Does our current operating model support all the aspects of the new initiative? Are we introducing any new components or third-party solutions? If there is a new vendor that we have to onboard, who will do that? Who will manage the licenses and monitor license limits? Is there a new maintenance activity required, such as patching or creating new container images that need to be rolled out frequently? If we have gaps, we need to define who is accountable, responsible, need to be informed, or consulted. If we have an existing RACI matrix, we can add those new activities. If we do not have one, we should start creating one and involving our stakeholders to mature the current operating model.
Now that we have explored our organizational context and their combined impacts, we can move on to external factors and technology impacts.
External factors will depend on the industry and market we operate in, the skill market, and the economic cycle. Architectural changes or a volume increase will drive technology impacts, and we will look into that category first:
When we modify our architecture, we need to consider whether we need to upscale any downstream systems. If we expand to a multi-region deployment, our application will create more logs, such as audit logs. We will need to ingest those logs, and there might be a license impact, or we might need to upgrade our storage. The cost of logging is often underestimated, and it is worthwhile to look into current log volumes. A multi-region deployment will also incur cross-region data transfer fees, which we must consider. We will also need more TLS certificates. We will incur increased expenses if we acquire them from a third party. We need to capture those downstream impacts for the total cost because we need those numbers to create the business case document. If our new solution is successful, it will likely lead to increased traffic, and our infrastructure will need to scale out more. This will lead to increased data transfer fees and additional costs for our infrastructure resources, which we discussed in Chapter 4.
There is always tech debt that will slow us down. As part of the new initiative, we need to consider what can be remediated to achieve a better outcome. We need to consider gaps in our CI/CD landscape. Do we have code scanning in place and automated testing? Do we have all the guardrails for our CI/CD toolchain and the cloud platform? Do we need to improve our Landing Zone because it does not consider security or compliance segregation enough? These gaps will hold us back, and they will either slow down delivery timelines or increase the overall risk. Therefore, we should remediate them, as we discussed in Chapter 4, and we need to re-architect on-premises applications for a cloud migration, which we explored in Chapter 12.
If our new solution needs to address regulatory requirements, we need to make sure we factor this into the complexity, delivery timelines, and effort involved. We must put the required controls in place and validate them. We must also consider the audit effort involved due to regulatory requirements. Compliance frameworks like PCI require a thorough collection of evidence for least privilege enforcement, data protection, encryption, firewall rules, logging of critical events, access logging, vulnerability scanning, and much more. The effort will take several months, and we must dedicate resources to these audits. We discussed regulatory requirements in Chapter 3.
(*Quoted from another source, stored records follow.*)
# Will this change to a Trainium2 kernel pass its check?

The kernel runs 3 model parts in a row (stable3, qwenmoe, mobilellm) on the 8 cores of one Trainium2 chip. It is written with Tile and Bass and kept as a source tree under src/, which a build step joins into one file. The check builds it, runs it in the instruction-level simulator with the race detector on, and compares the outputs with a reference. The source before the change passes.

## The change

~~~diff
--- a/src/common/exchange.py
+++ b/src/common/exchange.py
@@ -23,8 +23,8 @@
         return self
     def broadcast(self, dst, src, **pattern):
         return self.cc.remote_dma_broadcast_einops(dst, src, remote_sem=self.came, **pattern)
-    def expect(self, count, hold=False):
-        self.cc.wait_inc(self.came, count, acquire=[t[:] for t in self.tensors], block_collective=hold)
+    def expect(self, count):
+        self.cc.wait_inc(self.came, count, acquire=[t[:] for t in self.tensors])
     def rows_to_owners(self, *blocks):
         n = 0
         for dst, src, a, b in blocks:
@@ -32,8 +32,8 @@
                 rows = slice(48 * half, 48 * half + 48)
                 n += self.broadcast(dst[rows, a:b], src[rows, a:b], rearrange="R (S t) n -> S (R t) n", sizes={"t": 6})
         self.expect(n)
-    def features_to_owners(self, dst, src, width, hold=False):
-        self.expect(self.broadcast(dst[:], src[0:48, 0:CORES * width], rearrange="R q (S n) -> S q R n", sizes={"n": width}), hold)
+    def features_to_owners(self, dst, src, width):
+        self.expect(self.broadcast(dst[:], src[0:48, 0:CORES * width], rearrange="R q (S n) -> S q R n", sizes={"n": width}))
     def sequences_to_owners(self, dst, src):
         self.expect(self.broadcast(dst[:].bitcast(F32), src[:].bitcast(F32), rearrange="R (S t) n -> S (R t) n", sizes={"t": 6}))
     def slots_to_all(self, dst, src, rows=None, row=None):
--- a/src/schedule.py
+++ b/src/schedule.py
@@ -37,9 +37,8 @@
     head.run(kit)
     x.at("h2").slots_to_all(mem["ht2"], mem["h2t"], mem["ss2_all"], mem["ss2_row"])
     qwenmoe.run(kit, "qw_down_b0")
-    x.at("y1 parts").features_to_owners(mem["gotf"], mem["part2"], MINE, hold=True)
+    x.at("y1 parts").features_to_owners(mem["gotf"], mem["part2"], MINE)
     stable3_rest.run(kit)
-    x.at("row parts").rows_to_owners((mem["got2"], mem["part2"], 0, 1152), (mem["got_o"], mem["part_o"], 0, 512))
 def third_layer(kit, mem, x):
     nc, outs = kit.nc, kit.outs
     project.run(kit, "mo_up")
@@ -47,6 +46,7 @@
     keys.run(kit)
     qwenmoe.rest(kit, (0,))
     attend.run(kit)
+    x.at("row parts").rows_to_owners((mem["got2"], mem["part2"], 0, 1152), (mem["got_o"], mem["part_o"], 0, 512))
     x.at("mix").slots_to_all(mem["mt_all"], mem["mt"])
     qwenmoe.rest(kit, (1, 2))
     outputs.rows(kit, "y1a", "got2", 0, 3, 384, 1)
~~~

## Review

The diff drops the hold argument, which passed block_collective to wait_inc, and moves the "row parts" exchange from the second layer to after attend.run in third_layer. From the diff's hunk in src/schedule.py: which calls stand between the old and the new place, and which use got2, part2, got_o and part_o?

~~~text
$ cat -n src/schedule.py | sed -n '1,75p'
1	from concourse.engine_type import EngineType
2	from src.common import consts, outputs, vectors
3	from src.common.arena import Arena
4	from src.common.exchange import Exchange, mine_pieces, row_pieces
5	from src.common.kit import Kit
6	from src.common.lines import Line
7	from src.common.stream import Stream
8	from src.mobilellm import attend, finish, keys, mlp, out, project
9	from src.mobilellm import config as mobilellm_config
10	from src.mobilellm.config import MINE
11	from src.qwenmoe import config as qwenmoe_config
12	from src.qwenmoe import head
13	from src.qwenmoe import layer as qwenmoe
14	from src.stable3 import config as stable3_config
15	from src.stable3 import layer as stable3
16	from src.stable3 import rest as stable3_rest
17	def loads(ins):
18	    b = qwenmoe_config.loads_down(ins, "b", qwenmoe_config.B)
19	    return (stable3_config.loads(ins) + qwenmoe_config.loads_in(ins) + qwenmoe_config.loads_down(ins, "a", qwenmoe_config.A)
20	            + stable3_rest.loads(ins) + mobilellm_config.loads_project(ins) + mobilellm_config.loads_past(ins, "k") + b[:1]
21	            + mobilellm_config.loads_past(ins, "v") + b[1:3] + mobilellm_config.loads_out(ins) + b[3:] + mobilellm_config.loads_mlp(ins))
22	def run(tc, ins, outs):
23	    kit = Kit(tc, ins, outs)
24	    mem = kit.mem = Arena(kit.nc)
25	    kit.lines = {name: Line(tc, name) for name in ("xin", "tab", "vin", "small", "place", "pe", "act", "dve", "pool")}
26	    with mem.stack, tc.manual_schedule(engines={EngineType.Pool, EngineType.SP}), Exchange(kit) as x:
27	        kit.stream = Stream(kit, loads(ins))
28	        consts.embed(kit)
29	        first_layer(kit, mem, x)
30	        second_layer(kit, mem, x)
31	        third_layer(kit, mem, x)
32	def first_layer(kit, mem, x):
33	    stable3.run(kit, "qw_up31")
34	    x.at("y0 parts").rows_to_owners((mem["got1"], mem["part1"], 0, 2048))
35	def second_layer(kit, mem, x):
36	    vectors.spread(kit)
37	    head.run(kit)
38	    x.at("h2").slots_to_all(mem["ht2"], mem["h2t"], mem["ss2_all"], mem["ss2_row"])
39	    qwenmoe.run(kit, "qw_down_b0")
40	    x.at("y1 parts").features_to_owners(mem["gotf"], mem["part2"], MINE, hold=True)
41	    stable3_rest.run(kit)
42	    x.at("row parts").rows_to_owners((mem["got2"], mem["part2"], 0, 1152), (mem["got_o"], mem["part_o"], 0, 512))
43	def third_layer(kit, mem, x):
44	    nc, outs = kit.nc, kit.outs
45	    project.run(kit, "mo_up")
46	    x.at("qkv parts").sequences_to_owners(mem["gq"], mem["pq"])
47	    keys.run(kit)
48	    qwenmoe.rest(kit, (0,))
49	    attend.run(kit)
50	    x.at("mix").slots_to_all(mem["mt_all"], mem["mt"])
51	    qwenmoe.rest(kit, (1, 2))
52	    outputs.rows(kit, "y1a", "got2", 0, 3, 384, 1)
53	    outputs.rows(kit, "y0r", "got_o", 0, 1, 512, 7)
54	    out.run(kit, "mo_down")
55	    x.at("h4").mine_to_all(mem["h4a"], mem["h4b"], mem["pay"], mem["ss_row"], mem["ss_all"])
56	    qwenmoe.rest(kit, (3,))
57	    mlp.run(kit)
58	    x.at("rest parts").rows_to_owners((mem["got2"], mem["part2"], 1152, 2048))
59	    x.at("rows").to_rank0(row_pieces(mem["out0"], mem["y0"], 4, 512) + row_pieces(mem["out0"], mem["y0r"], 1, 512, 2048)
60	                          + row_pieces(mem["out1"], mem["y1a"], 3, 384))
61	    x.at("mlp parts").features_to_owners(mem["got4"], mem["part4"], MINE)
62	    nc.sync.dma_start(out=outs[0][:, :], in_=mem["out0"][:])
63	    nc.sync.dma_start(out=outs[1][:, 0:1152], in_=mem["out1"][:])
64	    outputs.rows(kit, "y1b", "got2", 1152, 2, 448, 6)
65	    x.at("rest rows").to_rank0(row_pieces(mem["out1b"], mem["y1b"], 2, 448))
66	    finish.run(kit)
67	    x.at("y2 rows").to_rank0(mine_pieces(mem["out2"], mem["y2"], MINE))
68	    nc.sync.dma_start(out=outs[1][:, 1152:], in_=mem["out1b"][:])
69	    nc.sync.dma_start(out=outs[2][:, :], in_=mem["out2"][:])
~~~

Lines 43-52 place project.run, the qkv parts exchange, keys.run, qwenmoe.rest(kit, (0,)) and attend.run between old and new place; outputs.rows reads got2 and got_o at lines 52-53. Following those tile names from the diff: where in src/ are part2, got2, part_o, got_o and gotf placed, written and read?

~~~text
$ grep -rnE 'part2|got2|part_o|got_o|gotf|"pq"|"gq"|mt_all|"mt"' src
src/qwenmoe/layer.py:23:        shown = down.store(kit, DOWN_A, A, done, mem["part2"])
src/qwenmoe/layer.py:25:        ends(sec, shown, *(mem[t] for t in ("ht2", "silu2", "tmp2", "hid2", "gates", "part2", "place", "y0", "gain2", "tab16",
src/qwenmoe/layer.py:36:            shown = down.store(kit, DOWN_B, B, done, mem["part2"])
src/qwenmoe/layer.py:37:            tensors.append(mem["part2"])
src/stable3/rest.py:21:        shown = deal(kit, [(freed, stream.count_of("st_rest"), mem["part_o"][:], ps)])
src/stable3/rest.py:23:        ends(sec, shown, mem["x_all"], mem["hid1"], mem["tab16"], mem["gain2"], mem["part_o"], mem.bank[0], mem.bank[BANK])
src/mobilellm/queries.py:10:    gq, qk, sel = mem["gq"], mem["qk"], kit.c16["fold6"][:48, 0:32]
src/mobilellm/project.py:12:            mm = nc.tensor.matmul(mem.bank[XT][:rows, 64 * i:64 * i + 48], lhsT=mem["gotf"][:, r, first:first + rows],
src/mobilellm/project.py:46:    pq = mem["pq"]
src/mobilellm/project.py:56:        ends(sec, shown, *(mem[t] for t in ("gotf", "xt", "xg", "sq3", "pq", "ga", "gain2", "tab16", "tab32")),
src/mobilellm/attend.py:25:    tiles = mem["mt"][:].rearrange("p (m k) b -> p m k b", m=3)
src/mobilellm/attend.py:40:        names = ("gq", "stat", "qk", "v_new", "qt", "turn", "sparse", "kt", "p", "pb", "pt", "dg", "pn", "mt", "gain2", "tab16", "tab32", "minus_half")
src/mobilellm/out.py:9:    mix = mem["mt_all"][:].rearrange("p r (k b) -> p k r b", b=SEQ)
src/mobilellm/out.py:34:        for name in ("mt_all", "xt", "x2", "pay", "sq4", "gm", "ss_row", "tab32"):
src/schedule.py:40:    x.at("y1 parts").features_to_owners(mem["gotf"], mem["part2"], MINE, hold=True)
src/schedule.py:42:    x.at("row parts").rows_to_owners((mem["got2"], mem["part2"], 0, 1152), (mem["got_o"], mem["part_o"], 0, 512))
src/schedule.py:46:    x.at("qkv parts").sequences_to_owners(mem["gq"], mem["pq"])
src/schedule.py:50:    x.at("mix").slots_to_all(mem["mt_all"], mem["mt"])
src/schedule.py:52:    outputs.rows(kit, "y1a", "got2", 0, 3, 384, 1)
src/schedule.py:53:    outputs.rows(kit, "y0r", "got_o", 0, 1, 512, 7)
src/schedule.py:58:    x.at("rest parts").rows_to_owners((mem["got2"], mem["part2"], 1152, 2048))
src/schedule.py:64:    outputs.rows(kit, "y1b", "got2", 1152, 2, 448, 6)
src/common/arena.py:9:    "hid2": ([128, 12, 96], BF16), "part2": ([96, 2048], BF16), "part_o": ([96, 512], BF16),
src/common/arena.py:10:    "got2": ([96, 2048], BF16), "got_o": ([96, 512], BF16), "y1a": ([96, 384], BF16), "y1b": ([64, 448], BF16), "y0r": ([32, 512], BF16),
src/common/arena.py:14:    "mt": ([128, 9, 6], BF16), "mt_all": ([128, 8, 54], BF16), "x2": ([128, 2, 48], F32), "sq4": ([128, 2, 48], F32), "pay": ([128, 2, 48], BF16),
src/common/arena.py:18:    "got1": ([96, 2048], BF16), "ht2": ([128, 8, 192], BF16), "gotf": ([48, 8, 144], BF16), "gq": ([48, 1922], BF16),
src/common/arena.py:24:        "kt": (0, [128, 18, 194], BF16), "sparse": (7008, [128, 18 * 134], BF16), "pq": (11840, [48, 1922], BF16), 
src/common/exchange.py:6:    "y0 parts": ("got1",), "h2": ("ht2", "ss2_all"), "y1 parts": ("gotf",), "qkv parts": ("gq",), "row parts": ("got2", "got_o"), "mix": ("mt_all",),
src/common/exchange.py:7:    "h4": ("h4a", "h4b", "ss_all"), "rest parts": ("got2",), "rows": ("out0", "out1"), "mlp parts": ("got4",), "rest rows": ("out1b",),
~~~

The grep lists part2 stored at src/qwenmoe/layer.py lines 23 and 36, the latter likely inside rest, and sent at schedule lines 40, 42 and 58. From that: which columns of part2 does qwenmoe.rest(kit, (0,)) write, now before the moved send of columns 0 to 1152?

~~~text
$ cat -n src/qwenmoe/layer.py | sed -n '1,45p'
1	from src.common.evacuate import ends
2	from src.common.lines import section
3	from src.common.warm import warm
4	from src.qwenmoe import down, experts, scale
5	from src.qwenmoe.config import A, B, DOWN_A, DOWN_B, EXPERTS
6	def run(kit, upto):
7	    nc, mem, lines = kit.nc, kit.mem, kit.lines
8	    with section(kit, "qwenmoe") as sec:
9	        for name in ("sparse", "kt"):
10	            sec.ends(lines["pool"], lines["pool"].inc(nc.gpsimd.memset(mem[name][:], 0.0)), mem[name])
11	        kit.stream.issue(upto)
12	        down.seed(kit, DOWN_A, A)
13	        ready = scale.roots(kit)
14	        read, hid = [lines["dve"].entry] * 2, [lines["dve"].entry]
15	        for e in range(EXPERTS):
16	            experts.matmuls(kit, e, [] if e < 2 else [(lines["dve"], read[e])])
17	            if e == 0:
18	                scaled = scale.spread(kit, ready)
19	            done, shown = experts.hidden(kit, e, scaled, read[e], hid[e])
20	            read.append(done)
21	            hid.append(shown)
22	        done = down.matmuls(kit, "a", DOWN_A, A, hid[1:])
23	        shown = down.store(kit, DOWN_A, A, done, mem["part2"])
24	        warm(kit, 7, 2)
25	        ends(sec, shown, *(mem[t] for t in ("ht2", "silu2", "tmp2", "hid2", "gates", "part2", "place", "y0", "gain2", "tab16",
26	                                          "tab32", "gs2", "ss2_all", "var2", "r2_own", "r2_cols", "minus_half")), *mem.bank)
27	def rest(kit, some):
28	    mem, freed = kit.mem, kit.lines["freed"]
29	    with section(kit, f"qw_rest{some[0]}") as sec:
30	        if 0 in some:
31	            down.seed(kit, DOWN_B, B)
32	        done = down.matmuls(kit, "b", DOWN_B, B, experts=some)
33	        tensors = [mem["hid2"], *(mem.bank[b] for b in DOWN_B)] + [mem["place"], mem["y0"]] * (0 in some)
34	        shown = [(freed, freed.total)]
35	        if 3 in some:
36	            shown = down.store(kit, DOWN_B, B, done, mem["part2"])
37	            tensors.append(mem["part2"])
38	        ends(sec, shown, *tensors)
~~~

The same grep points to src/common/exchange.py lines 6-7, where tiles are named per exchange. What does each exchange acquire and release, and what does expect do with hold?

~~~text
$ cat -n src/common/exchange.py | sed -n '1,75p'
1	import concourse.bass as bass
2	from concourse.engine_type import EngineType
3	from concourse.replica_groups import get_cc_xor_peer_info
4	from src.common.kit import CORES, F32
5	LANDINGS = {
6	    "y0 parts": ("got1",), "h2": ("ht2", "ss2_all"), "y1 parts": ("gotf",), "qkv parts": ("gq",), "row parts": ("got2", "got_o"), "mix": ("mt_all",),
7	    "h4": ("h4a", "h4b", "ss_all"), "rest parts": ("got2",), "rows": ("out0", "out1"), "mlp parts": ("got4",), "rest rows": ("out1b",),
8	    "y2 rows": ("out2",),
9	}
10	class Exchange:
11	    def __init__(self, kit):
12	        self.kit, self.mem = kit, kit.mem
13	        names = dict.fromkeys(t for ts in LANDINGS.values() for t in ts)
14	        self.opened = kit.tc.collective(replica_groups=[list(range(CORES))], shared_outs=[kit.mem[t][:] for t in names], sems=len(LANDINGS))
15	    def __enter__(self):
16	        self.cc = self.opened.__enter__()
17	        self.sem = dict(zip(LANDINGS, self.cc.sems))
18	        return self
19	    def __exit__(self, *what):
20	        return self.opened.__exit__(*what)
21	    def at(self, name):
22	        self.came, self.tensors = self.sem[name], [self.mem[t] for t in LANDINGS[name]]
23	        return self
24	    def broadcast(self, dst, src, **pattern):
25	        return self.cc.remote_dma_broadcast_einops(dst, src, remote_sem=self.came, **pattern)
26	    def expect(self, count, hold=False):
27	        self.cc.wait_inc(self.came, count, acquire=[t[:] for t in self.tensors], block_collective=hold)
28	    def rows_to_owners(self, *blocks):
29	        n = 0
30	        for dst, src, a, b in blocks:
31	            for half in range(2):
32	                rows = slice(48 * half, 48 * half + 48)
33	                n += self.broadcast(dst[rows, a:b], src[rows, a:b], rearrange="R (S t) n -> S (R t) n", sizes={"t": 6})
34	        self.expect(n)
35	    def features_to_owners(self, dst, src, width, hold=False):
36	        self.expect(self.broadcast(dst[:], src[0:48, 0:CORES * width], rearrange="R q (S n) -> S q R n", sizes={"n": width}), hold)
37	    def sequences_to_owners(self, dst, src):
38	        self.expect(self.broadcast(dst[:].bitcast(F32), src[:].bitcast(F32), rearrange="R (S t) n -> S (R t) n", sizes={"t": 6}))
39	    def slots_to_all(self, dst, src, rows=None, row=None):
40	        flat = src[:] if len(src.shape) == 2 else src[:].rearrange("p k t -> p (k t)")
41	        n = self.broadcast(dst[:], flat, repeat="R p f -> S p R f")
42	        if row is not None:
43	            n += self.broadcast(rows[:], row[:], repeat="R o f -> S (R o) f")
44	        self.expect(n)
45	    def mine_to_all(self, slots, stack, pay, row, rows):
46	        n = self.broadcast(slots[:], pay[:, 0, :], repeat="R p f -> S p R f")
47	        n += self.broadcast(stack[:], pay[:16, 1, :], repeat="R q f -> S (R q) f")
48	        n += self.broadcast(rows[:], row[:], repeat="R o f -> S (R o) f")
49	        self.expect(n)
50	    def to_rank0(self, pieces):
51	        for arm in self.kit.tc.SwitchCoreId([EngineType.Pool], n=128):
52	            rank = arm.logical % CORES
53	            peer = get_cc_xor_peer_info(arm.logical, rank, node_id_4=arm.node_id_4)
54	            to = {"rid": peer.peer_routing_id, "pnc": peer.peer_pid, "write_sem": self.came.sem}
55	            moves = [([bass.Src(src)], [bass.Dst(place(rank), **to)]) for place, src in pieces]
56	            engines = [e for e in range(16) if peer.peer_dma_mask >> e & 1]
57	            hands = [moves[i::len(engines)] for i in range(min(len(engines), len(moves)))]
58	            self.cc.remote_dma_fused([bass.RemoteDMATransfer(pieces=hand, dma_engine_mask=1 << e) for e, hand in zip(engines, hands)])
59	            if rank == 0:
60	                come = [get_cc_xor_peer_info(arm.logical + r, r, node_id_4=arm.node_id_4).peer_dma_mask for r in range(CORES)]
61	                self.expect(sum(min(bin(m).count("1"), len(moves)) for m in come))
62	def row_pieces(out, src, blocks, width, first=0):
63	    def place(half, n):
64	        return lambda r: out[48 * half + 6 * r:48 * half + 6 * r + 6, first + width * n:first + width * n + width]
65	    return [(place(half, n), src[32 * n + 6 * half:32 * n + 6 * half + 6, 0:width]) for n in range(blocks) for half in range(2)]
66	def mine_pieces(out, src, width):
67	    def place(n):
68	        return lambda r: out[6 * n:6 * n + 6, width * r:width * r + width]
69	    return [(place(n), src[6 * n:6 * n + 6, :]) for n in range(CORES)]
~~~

Changing market trends can impact our solution thinking. Consumer websites offer more photos, sometimes 3D renderings and videos of their products, and we need to consider these changes to stay competitive. Technology keeps changing as well. More and more service offerings get commoditized and FaaS and serverless storage solutions are examples of that. We want to make sure we utilize those commodities to reduce our operational effort. We discussed Wardley Mapping in Chapter 2.
New technology trends and standards also need to be considered. If a new standard, for example, OpenTelemetry, helps to reduce vendor lock-in, we should consider it and assess its impact. If we are selecting new software, for example, a deployment tool, then we should evaluate the ecosystem, such as user groups and partners in our region, and see whether we can get free training if we establish a good partner relationship. We talked about this in detail in Chapter 2.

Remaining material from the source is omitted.